Along with their work on the aerial photos, the team added a feature that allows users to report incorrectly placed photos. The photos were placed using geographical information written in the descriptions, like addresses and street names.

“We think its about three to five percent that are not in the right place,” said Vanderkam. “We’ve gotten a lot of feedback on which ones those are and how we should fix them.”

Screenshot of Skydome construction from Old Toronto collection

On top of all this, the project was open-sourced and uploaded to GitHub.

“I think the most exciting things are the things we haven’t thought of,” said Vanderkam. “That’s why you put the data out there, that’s why you put the code out there.”
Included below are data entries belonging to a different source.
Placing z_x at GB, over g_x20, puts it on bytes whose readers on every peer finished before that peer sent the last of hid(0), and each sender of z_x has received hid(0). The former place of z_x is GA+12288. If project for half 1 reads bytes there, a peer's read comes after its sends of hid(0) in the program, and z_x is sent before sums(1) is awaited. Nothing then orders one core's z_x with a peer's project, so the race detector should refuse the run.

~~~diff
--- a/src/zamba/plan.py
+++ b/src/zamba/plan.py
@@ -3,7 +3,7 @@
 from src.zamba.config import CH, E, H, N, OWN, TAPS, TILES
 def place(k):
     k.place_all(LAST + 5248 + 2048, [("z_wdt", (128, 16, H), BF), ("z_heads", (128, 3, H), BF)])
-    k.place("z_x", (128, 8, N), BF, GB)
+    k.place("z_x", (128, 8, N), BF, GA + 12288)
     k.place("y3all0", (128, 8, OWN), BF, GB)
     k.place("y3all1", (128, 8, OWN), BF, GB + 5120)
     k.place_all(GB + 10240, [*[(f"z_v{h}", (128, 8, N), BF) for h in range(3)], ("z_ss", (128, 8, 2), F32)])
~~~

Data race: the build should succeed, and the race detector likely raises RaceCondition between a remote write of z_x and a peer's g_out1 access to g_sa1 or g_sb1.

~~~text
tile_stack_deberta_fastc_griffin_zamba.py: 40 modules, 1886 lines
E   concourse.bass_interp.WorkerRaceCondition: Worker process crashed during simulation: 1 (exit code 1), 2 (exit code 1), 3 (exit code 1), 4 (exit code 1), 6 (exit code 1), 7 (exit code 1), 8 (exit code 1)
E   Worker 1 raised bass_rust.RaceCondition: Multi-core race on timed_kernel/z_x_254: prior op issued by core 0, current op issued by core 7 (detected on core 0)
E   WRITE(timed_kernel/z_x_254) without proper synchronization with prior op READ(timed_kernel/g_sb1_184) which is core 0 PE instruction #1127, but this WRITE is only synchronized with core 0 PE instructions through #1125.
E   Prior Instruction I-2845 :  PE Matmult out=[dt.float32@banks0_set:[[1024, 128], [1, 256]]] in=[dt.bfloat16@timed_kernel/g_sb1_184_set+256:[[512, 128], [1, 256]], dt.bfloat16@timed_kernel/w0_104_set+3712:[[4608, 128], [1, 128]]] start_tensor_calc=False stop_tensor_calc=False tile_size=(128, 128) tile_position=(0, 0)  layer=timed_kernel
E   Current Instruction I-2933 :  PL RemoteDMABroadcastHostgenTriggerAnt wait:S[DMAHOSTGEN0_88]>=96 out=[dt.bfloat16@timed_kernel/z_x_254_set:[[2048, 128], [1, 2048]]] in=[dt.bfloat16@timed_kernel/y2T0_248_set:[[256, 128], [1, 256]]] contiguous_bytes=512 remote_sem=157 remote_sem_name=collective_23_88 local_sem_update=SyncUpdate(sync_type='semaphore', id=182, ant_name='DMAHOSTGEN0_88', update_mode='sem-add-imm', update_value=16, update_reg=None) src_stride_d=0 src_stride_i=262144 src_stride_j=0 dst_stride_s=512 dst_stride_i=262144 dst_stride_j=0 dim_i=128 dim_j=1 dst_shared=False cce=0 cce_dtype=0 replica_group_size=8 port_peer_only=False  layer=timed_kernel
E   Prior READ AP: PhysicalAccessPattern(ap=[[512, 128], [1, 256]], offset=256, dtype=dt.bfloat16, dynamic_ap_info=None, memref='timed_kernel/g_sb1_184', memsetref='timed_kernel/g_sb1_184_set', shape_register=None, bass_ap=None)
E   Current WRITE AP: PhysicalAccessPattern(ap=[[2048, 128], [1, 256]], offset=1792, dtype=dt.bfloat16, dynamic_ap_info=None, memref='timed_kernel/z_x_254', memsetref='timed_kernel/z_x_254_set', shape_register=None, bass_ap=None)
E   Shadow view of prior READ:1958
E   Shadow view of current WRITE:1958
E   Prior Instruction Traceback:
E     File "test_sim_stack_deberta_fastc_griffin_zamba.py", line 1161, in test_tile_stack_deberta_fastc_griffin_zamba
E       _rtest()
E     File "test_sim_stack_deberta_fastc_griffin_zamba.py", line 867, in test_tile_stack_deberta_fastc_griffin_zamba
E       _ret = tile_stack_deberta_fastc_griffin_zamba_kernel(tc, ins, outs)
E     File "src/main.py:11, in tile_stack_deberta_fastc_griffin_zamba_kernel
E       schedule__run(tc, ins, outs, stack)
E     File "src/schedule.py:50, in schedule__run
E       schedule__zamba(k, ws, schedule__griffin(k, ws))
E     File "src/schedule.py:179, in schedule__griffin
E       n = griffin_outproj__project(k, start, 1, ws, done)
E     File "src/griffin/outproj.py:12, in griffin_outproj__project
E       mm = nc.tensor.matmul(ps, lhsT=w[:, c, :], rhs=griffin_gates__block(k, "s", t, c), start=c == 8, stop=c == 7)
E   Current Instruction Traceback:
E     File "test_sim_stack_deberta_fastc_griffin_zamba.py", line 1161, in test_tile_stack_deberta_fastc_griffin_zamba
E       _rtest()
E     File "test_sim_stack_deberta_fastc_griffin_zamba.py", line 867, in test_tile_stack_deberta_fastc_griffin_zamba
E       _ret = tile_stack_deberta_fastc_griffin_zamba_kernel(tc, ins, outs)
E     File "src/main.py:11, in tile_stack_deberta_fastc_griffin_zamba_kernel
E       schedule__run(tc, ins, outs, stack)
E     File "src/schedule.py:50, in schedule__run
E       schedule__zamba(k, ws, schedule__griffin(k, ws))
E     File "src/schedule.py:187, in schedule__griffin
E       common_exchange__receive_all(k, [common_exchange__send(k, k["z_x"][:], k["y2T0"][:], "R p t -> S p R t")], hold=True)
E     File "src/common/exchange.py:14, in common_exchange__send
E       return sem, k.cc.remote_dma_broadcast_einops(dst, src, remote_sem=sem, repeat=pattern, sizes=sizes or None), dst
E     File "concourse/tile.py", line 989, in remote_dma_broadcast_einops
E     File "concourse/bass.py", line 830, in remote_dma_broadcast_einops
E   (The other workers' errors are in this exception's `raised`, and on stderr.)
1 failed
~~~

The team is excited about where the project is heading next. The team is talking with different groups with historic photos to add to the ones they’ve used from the Toronto Archives. They also want to add aerials from the 50s, 60s and 70s.

Vanderkam is speaking at a Civic Tech Toronto Hacknight on Tuesday May 8th to share some of the work he’s done on the project. He’s hoping to get developers from that group to play around with the data.

“I’m excited to see what people do with it.”